For this purpose I tried two different solutions:
SOLUTION 1: Read the stream from rtsp address
VideoCapture cam ("rtsp://root:[email protected]/stream/profile1=u"); While(true) cam >> frame;
In this case I am using opencv to directly read from a stream encoded with in H264 (profile1), however this yields the same problem reported here http://answers.opencv.org/question/34012/ip-camera-h264-error-while-decoding/ As suggested in the previous question, I tried to disable FFMPEG support in opencv installation, which solved the h264 decoding errors but raised other problem. When accessing the stream with opencv, supported by gstreamer, there is always a large delay associated. With this solution I achieve 15 FPS but I have a delay of 5 seconds, which is not acceptable considering that I need a real time application.
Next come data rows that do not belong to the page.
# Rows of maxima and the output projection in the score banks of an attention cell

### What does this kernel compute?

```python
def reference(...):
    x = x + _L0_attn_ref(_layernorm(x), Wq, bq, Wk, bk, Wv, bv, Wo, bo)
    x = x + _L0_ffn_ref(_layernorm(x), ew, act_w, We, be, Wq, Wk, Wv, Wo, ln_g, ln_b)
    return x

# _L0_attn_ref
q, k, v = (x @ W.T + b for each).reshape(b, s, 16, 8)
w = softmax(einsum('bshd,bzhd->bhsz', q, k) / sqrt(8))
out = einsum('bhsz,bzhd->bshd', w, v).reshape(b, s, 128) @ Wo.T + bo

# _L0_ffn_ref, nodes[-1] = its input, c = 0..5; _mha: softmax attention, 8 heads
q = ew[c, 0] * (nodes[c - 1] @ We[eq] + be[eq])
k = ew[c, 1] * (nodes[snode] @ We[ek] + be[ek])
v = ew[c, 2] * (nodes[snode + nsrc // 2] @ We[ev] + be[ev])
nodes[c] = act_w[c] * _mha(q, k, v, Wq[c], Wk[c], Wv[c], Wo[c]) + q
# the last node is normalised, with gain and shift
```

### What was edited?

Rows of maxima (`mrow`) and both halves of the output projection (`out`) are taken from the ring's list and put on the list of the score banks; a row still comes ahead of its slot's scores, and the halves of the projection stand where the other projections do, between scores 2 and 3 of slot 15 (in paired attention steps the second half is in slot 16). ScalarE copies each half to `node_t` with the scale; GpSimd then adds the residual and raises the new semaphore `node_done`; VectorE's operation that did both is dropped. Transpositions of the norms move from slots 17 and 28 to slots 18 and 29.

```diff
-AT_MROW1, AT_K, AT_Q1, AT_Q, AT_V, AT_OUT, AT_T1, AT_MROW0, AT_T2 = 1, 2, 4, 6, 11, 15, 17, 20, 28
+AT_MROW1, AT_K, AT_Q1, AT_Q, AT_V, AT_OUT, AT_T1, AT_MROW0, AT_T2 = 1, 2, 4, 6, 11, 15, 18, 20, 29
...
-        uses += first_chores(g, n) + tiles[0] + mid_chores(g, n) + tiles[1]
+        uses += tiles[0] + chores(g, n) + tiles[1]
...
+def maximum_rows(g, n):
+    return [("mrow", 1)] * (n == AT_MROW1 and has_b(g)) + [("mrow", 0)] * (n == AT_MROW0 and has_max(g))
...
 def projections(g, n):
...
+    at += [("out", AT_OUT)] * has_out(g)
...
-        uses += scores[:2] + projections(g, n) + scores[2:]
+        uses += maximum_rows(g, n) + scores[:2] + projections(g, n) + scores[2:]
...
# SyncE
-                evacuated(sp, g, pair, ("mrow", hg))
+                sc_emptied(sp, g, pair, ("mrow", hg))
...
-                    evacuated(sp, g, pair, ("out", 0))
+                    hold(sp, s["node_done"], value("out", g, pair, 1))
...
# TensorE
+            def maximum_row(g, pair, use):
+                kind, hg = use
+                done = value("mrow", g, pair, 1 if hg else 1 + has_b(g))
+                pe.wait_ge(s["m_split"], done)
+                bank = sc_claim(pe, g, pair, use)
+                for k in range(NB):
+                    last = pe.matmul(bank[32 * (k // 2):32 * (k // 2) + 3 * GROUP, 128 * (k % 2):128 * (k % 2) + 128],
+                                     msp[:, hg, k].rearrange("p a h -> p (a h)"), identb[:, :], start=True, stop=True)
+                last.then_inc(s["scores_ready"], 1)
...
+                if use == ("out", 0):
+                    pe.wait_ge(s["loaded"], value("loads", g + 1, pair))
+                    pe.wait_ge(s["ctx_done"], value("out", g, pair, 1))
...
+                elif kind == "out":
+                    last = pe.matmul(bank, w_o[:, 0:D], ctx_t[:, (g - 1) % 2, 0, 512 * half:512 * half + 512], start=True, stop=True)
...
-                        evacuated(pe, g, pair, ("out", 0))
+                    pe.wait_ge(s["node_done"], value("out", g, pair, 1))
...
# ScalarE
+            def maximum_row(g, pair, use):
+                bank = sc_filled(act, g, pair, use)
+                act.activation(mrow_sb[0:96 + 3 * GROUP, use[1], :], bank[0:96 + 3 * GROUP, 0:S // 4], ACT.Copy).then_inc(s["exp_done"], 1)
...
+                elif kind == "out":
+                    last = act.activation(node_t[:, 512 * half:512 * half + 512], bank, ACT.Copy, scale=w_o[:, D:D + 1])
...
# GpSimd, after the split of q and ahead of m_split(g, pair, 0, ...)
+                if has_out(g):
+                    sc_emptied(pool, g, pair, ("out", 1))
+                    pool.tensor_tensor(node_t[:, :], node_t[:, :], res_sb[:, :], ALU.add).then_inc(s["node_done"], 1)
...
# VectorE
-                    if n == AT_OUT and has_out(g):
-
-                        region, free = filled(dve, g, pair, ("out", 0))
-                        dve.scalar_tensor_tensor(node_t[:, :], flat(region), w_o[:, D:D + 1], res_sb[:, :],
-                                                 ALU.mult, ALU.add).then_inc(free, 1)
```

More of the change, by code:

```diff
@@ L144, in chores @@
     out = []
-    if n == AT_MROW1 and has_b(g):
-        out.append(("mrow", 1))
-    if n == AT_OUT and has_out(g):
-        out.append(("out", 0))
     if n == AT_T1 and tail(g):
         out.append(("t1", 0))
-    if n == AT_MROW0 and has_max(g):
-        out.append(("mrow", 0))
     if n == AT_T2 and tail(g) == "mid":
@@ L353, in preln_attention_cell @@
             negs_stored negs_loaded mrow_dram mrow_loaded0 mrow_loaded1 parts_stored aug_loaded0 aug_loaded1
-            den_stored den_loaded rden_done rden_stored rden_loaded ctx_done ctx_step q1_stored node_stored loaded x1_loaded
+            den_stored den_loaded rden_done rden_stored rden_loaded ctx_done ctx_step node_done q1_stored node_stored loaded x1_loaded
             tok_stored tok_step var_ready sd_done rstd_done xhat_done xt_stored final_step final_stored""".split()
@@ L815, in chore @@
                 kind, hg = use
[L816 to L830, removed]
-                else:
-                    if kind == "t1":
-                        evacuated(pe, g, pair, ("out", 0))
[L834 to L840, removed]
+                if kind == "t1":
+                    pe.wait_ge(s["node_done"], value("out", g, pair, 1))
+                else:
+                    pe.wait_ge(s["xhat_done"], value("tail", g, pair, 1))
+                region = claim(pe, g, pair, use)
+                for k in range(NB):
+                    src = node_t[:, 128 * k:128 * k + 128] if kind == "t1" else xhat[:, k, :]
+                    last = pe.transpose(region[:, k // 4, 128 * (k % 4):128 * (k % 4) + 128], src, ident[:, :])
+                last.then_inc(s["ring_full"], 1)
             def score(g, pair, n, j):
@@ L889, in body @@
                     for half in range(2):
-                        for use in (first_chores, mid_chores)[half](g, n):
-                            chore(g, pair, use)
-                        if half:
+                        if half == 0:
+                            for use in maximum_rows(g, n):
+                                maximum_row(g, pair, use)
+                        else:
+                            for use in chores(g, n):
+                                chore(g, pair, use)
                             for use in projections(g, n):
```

SOLUTION 2: Read the frames from http address
while(true)
{
startTime=System.currentTimeMillis();
URL url = new URL("http://10.0.4.127/-wvhttp-01-/image.cgi");
URLConnection con = url.openConnection();
BufferedImage image = ImageIO.read(con.getInputStream());
showImage(image);
estimatedTime=System.currentTimeMillis()-startTime;
System.out.println(estimatedTime);
Thread.sleep(5);
}
This strategy simply grabs the frame from the url that the camera provides. The code is in Java but the results are the same in C++ with the curl library. This solution avoids the delay of the first solution however it takes little more than 100 ms to grab each frame, which means that I can only achieve on average 10 FPS.
I would like to know how can I read the video using c++ or another library developed in c++ ?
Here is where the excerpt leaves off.